The second dimension is the scenario, indexed by 0..59. 
The third dimension is the time period, indexed by 0..72.
The fourth dimension is the cluster, indexed by 0..2. 

The source code for creating "MultipliersArgiliano.pickle" is given in the python file CreateMultipliers.py. In this script the random seed is intitalized so the process is replicable.
If you want to generate different scenario, change this seed.


Inner functions
===============

checkTriangolarInEqulaity(TravelTimes) - recieves a time dependent travel time matrix, that possibly does not maintain the traingular inequality in time dependent settings, and returns a time dependent travel time matrix in which the traingular inequality in time dependent settings is maintained

checkTriangolarInEqulaityBasic(TravelTimesBasic) - recieves a travel time matrix, that possibly does not maintain the traingular inequality, and returns a travel time matrix in which the traingular inequality is maintained

checkTriangolarInEqulaityStochastic(TravelTimesScenarios) - recieves a stochastic travel time matrix, that possibly does not maintain the traingular inequality, and returns a stochastic travel time matrix in which the traingular inequality is maintained

returnTravelTime(i,j,t) - calculates the travel time between locations i and j in departure time t. It implements the algorithm of Cordeau et al (2014) and uses the speeds, that were calculated by the main function.

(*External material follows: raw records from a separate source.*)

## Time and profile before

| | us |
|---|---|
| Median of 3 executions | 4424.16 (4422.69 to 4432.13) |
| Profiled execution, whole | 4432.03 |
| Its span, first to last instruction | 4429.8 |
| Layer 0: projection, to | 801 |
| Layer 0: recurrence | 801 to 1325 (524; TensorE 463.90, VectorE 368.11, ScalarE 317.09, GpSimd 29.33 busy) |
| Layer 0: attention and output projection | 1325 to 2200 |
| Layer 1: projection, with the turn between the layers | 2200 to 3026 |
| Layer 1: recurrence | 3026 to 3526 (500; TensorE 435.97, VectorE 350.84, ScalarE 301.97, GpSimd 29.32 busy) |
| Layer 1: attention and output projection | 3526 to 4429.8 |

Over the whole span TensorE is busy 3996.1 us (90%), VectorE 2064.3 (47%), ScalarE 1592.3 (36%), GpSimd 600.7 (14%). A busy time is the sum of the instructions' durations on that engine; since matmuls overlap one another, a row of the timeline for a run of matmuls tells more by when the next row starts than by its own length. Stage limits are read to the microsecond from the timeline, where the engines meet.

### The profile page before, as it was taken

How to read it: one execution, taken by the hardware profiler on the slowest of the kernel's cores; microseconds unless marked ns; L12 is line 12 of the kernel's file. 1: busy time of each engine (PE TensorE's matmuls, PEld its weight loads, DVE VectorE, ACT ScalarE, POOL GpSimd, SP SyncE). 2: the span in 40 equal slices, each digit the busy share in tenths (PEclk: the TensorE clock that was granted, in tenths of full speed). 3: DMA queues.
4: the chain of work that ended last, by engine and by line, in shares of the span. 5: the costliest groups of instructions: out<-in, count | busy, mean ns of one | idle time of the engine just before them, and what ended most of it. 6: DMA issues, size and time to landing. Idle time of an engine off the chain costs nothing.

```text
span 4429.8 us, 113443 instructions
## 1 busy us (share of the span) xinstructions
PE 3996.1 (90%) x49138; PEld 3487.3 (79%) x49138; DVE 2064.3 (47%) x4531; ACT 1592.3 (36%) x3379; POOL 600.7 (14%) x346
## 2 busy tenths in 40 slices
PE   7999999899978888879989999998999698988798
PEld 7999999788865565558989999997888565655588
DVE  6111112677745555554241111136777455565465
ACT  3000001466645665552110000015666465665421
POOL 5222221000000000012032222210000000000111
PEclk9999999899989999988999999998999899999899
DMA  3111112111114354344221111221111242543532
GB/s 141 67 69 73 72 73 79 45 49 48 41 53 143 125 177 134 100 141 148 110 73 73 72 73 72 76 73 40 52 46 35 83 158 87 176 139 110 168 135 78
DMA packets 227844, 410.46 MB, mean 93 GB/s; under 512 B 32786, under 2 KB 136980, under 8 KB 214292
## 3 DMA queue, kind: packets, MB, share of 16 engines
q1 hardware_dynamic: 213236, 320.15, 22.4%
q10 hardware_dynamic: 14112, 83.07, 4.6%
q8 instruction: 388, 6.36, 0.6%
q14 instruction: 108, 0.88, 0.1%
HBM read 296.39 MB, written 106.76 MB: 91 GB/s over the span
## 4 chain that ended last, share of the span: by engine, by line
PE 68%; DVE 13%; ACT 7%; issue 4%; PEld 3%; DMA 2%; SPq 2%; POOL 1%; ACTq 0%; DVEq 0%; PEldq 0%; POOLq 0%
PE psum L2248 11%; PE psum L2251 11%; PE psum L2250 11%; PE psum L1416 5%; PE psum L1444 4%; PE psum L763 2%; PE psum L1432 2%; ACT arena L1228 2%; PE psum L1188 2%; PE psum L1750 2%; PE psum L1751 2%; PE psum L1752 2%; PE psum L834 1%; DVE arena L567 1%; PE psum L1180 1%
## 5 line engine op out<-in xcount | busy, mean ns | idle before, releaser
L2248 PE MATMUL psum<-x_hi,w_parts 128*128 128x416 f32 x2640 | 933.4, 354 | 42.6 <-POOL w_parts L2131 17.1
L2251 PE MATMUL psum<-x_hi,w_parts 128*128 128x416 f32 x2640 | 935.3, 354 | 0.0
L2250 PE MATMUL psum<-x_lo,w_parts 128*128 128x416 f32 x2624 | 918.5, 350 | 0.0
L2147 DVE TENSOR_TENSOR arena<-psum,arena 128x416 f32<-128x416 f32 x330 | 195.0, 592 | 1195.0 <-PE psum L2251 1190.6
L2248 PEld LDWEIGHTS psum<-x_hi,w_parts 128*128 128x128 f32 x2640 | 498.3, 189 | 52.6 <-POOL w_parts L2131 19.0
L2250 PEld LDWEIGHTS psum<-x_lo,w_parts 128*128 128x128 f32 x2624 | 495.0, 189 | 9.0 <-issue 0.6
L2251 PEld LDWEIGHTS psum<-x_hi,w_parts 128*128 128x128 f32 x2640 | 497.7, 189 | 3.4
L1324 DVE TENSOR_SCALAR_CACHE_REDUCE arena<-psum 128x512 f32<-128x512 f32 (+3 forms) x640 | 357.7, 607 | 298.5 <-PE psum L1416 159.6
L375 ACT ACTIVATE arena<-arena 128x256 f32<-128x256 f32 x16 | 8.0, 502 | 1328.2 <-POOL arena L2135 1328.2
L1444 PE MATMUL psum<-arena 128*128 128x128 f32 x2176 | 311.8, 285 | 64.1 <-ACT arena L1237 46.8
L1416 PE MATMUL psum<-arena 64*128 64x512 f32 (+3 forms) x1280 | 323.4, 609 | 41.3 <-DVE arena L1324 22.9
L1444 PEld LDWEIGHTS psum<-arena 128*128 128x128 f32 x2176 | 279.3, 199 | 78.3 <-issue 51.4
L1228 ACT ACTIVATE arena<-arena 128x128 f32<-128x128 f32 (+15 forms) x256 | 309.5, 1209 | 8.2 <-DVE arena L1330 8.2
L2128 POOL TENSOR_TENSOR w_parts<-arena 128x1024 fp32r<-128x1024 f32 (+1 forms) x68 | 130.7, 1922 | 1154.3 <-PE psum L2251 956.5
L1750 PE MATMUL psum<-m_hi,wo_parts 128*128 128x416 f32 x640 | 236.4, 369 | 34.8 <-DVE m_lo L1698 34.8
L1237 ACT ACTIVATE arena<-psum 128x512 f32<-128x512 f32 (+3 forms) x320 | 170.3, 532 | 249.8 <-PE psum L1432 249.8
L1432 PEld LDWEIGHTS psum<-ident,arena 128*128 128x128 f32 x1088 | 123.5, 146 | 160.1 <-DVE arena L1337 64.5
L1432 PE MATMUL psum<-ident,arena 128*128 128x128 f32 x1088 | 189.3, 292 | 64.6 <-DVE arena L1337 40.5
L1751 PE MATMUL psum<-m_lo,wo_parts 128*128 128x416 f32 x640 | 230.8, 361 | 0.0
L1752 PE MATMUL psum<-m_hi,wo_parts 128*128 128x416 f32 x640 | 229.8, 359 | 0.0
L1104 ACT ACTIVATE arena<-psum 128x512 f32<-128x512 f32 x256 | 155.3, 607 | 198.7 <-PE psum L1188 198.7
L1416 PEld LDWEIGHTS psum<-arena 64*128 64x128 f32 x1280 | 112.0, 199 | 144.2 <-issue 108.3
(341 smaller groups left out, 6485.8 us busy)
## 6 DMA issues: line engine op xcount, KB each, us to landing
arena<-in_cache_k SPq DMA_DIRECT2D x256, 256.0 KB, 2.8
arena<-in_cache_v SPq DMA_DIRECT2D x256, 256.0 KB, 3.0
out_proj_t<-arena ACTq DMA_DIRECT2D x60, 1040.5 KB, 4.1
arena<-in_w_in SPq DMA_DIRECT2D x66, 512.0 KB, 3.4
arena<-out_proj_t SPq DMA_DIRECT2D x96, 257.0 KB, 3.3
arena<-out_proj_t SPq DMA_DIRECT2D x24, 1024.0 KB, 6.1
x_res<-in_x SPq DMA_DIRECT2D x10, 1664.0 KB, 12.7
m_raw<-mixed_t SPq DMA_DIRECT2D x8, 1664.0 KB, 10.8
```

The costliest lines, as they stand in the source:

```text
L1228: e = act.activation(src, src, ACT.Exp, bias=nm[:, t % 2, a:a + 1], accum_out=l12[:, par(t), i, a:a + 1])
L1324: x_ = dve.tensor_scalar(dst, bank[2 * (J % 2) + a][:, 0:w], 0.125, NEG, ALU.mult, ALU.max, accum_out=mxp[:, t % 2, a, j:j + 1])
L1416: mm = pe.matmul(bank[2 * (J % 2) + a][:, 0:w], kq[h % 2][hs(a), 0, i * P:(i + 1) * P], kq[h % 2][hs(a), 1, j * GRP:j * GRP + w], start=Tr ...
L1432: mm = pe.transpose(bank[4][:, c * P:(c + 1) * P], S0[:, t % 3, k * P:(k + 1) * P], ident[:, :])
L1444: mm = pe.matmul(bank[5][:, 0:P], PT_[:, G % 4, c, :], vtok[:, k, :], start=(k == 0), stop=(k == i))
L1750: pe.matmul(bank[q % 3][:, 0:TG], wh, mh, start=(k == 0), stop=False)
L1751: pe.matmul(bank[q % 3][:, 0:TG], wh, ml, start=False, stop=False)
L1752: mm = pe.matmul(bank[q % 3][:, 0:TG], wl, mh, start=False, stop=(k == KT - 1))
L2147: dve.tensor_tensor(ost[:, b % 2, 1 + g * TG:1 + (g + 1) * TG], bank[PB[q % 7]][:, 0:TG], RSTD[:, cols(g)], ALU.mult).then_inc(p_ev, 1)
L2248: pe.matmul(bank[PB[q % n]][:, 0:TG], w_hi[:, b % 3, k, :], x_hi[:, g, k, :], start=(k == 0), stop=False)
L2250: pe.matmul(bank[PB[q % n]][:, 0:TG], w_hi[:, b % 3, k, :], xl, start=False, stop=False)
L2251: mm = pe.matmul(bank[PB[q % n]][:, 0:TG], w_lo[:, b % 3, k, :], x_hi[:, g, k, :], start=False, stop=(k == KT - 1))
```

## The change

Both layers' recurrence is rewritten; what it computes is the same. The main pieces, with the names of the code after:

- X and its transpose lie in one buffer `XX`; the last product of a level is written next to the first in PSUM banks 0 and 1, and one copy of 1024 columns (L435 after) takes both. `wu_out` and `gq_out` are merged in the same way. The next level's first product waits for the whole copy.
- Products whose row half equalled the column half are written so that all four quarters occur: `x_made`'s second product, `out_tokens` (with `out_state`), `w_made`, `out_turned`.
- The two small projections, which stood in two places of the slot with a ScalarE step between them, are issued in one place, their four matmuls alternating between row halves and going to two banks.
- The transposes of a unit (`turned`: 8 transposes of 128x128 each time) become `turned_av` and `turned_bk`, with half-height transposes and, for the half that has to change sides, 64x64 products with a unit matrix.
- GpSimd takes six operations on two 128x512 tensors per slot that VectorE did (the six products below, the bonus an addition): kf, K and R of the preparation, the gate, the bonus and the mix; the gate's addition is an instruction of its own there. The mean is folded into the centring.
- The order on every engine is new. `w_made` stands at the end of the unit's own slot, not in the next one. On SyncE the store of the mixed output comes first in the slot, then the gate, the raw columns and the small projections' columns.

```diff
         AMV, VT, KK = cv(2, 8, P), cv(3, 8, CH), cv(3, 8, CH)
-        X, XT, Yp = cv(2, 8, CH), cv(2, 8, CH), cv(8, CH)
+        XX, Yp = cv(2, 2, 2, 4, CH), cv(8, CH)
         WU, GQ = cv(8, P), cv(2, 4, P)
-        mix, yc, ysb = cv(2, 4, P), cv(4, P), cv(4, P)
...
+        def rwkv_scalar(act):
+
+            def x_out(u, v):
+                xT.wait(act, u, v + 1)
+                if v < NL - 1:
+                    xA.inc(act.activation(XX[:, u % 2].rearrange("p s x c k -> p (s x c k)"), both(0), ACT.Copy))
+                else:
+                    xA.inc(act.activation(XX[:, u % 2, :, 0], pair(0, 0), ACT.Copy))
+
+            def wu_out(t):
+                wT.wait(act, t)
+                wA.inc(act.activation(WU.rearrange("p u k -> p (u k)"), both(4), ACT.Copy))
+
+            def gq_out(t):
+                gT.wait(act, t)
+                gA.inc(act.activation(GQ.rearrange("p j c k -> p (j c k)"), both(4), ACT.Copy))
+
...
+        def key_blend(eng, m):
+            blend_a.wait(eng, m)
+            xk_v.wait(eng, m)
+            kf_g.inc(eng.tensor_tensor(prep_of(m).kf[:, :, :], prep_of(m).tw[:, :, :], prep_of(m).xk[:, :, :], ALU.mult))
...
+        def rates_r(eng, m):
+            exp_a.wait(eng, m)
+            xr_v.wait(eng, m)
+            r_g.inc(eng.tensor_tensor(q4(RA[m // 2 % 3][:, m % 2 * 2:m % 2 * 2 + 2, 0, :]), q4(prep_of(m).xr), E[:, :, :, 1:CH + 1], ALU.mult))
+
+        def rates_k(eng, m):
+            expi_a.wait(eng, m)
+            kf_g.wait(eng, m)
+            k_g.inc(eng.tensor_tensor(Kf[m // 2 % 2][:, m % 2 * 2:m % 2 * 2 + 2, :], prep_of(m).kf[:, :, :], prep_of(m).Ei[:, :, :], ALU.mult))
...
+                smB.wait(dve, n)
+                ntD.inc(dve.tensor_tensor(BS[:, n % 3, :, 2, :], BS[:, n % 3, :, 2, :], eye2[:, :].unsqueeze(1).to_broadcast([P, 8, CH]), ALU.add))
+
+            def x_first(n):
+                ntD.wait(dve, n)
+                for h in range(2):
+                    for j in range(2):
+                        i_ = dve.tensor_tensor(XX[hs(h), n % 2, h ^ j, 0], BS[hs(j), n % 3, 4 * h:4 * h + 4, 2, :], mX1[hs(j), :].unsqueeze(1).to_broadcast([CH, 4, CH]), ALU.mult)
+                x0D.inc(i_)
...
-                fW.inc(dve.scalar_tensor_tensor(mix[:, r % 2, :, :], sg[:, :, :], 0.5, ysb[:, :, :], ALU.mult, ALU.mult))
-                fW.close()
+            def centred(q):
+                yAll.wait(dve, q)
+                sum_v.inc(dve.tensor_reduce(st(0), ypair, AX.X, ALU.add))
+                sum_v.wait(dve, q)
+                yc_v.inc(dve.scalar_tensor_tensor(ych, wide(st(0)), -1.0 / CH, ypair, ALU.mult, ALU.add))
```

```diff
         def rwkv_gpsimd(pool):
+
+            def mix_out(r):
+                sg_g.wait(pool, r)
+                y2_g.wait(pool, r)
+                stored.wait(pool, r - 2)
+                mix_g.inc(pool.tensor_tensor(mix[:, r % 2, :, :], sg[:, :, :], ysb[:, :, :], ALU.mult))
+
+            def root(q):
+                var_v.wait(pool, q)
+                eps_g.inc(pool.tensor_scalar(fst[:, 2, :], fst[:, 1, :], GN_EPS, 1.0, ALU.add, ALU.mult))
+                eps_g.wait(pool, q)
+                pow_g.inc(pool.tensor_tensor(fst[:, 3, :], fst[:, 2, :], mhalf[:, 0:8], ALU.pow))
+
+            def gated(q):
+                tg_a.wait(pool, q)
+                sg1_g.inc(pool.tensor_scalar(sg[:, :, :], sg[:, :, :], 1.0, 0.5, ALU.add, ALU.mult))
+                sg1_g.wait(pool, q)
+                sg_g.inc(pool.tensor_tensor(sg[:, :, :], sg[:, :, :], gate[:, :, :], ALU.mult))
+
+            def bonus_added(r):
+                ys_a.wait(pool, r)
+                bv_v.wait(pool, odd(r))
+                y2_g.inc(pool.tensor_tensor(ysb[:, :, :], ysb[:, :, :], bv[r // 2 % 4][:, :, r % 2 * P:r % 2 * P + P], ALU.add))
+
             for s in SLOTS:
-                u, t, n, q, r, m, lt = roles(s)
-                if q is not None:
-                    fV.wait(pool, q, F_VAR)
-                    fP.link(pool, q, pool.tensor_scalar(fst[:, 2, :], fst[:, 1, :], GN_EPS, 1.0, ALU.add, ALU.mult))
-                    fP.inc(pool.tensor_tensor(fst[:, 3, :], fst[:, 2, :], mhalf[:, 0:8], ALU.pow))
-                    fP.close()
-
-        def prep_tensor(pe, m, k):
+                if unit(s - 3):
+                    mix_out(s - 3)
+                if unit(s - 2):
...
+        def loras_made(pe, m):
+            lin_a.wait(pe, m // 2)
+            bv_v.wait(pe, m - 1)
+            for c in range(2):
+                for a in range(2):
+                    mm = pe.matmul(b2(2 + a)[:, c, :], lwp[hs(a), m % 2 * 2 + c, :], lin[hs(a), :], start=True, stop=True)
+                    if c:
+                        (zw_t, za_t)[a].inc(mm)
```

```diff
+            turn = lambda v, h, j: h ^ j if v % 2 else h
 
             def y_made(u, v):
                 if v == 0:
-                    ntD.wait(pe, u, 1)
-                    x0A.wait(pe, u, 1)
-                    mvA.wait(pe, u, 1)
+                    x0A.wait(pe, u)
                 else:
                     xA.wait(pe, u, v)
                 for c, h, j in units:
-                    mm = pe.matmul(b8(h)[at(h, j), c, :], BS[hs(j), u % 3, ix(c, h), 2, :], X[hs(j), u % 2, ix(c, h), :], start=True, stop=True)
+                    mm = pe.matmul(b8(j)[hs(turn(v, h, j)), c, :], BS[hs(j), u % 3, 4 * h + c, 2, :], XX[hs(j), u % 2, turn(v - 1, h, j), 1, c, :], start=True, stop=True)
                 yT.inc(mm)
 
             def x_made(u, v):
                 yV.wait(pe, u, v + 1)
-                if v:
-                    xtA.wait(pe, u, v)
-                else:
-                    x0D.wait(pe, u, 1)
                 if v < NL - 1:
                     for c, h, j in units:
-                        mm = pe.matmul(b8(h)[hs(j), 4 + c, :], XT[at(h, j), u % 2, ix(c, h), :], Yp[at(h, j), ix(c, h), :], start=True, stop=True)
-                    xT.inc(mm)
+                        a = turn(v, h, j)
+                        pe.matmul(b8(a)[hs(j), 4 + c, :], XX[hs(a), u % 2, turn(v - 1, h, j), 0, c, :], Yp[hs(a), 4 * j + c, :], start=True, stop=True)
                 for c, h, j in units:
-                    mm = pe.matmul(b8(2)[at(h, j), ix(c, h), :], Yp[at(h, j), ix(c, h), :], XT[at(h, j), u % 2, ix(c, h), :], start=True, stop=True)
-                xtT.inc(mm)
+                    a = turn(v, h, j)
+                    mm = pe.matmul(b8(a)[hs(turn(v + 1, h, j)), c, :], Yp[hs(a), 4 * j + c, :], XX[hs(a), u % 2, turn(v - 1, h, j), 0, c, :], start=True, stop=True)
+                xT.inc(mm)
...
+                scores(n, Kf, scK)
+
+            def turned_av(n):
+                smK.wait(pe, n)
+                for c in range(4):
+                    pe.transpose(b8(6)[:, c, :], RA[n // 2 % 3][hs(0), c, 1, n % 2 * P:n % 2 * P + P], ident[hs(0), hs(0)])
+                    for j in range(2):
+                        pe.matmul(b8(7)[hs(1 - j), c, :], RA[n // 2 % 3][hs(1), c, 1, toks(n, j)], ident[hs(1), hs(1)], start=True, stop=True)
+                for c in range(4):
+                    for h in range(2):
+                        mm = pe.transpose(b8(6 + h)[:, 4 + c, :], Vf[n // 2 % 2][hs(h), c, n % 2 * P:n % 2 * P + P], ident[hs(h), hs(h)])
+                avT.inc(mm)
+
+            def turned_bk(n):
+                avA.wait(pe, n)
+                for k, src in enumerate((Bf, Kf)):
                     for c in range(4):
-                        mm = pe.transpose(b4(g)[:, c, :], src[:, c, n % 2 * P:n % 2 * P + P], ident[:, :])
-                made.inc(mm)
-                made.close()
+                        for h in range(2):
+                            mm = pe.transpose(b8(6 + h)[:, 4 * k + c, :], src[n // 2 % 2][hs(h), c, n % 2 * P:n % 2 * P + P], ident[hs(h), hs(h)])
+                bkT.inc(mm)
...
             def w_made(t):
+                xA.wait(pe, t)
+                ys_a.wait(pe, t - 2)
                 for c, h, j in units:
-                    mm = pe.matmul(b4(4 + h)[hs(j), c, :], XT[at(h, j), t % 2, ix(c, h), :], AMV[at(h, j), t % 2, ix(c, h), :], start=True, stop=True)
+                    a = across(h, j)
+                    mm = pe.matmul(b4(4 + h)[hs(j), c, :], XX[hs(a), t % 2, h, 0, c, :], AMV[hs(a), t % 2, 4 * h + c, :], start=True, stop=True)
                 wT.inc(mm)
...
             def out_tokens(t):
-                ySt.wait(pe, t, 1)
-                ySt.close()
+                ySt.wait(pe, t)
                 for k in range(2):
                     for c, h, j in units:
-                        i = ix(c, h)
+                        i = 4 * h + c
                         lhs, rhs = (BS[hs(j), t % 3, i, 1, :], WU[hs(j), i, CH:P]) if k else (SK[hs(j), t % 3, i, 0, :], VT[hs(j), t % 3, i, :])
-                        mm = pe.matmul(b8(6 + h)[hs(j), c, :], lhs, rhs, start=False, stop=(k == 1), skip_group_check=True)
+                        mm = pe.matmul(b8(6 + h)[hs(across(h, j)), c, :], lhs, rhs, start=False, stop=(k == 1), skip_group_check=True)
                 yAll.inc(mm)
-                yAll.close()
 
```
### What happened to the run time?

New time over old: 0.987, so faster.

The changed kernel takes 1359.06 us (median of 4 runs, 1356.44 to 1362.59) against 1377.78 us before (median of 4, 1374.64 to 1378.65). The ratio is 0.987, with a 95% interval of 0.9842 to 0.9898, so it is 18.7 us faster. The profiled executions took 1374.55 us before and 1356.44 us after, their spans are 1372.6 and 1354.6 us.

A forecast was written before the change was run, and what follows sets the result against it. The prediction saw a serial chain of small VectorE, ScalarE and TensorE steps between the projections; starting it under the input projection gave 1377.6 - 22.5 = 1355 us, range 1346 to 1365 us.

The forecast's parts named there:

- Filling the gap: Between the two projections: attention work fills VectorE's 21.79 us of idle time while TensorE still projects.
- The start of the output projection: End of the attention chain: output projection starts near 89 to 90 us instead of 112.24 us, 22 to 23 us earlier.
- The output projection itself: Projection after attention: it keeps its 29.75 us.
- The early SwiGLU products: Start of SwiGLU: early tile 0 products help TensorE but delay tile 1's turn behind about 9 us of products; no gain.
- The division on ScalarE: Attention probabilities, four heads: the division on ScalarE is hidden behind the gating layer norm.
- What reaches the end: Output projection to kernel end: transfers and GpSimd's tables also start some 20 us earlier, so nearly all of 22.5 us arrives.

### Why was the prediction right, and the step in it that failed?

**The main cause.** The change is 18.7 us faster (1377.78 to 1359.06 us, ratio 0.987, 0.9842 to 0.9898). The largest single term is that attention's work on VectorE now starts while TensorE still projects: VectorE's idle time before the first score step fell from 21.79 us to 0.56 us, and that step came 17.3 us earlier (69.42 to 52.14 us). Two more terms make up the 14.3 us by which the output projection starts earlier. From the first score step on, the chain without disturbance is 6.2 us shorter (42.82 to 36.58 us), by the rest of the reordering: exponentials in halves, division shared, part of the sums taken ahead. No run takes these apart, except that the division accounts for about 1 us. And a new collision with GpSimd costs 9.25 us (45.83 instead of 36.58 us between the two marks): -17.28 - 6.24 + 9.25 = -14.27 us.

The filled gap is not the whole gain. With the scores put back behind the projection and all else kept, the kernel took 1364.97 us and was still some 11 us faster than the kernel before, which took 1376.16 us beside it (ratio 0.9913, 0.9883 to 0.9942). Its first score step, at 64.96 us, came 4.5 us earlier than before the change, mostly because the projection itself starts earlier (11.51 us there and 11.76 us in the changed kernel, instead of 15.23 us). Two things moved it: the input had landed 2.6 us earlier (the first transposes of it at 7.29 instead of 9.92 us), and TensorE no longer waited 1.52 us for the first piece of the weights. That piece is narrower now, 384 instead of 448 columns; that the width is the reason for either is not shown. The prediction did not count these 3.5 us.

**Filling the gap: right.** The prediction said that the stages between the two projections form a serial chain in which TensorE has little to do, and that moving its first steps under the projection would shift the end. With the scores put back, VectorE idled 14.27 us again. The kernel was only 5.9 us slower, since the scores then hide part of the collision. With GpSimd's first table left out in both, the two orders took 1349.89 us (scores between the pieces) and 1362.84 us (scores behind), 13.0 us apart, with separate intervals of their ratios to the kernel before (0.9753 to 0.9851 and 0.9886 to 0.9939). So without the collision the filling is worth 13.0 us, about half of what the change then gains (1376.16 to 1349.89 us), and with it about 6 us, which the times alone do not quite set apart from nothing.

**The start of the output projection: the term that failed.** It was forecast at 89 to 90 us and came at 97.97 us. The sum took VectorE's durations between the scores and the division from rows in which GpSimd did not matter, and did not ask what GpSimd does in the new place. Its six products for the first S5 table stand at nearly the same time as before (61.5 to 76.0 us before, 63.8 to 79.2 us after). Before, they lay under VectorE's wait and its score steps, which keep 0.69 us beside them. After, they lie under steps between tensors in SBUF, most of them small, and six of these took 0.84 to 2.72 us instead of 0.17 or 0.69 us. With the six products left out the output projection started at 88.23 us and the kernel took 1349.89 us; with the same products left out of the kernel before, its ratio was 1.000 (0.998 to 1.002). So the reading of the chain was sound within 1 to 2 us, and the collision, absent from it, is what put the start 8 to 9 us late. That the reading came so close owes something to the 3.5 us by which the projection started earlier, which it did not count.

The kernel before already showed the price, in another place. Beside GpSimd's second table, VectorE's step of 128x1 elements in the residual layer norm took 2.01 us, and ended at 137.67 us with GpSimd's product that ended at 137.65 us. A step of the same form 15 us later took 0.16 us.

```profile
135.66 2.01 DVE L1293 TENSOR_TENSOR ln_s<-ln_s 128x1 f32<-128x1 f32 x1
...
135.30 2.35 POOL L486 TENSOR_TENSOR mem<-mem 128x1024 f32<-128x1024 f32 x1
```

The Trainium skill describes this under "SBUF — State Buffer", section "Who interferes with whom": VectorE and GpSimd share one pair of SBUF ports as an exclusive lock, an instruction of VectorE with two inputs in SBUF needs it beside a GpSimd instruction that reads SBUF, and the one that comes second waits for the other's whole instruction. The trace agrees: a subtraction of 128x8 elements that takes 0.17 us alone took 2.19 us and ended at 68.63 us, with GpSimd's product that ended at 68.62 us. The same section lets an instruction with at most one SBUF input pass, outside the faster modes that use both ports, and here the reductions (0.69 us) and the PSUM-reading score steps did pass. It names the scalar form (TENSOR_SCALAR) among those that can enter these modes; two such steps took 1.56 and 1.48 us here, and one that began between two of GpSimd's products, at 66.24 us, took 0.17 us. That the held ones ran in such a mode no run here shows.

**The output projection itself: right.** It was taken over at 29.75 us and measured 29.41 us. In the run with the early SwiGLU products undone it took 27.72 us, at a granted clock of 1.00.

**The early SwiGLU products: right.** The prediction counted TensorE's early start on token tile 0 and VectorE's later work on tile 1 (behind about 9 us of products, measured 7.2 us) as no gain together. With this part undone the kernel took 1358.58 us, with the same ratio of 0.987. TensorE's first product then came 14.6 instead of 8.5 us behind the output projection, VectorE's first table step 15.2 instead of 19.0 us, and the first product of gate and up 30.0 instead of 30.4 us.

returnTravelTimeScenario (i,j,t,s) -  calculates the travel time between locations i and j in departure time t and scenario s. It implements the algorithm of Cordeau et al (2014) and uses adapted speeds, that are obtained when multiplying the speeds in the main function with the factors kept in the "MultipliersArgiliano.pickle" file.